By all conventional standards she should have been. But she not only didn't die, she's gone on to live an extraordinary life. And while her life is very difficult, there's a lot to be thankful for. And we do have, as Christians, the ultimate to be thankful for.
That God has seen fit for whatever reason to claim us as His own. You may have to help an impaired loved one eat their Thanksgiving meal. You may have to serve it to them.
You may do all of this by yourself. And in those moments when you feel so lonely, so heart sick, take a moment to remember Gracie's grandmother who put a paper turkey on the table at a hospital cafeteria, a hospital she didn't even know existed until her granddaughter got hurt. They didn't know if Gracie was going to live. But some things are worth stopping for and giving thanks. That though the path seems uncertain, and it does, I still go back and laugh at all the times during COVID people said, during these uncertain times, you and I both know as caregivers they've never been certain.
The only certainty we have is that we have no idea what's around the corner when it comes to caregiving. But the certainty that we cling to is that God is who He says He is, even in caregiving. That He who began a good work is faithful to complete it.
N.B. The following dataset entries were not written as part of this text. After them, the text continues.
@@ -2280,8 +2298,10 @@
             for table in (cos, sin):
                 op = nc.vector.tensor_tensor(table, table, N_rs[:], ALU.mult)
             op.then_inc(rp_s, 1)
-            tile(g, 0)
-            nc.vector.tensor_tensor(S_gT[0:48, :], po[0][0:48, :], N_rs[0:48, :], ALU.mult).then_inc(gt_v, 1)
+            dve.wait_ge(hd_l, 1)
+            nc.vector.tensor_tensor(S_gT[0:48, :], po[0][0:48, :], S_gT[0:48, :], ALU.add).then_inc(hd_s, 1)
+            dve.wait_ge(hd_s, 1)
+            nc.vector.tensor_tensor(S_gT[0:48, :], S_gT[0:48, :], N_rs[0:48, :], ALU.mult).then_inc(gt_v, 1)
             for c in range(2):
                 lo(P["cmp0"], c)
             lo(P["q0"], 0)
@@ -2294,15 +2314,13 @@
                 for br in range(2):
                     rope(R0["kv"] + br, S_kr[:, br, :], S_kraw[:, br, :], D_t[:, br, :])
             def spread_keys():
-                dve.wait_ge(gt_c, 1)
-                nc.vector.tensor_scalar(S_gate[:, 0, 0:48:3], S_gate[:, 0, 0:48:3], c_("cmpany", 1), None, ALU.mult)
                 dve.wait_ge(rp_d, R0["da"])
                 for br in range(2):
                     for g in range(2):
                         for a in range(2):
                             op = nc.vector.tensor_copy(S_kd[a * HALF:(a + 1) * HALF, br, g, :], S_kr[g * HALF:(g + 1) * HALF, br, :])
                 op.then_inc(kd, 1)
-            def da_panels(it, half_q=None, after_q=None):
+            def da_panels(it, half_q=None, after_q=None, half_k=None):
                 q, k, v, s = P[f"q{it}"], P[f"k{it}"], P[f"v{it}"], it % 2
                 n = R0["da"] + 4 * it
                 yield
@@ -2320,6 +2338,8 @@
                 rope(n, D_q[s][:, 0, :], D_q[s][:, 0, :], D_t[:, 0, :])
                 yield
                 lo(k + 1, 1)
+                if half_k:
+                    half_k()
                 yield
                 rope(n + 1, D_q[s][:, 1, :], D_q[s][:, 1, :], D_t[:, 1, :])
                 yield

That His mercies are new every single morning, as Jeremiah said in Lamentations.
These are things that are certain. These are things that are immutable, that God is unchanging. Thou changest not. Thy compassions they fail not.
He's the same yesterday, today, and tomorrow. And as we deal with the ebbs and flows and the winds and the storms that accompany our life, particularly as caregivers, I am strengthened and I am bolstered that our God changes not. Oh God, our help in ages past, our hope for years to come, our shelter from the stormy blast, even in a hospital on Thanksgiving Day, and our eternal home. If you're looking at an empty chair this year, if you're in a hospital, if you're looking at someone across the table who doesn't recognize you anymore, if any of those things or things that are too numerous to mention are a part of your Thanksgiving, and your heart falters at those things, remember a paper turkey that a woman put on a hospital cafeteria just one floor below her granddaughter fighting for her life to say, we're going to be thankful. We're going to have Thanksgiving to the best of our abilities. And we're going to be grateful.
And she was. She lived an exceptional life of gratitude. I would honor her memory by doing the same.
And I invite you to do it with me. Let's be grateful. Let's give thanks. If you need some help with that, I offer Gracie's song, Thankful.
It's wherever you download music or certainly at our website, HopeForTheCaregiver.com. And Happy Thanksgiving. And I'm thankful that this woman that you're listening to right now, she lived. And what a life she's lived.
Happy Thanksgiving. This is Peter Rosenberger. This is Hope For The Caregiver. HopeForTheCaregiver.com.
Here's Gracie. Thank you for my life. Thank you for the laughter. Thank you for the chance. Thank you for the madness. Thank you for the dance. Thank you for forgiveness. Not softening the bone. Thank you for your love. I'm thankful for it all.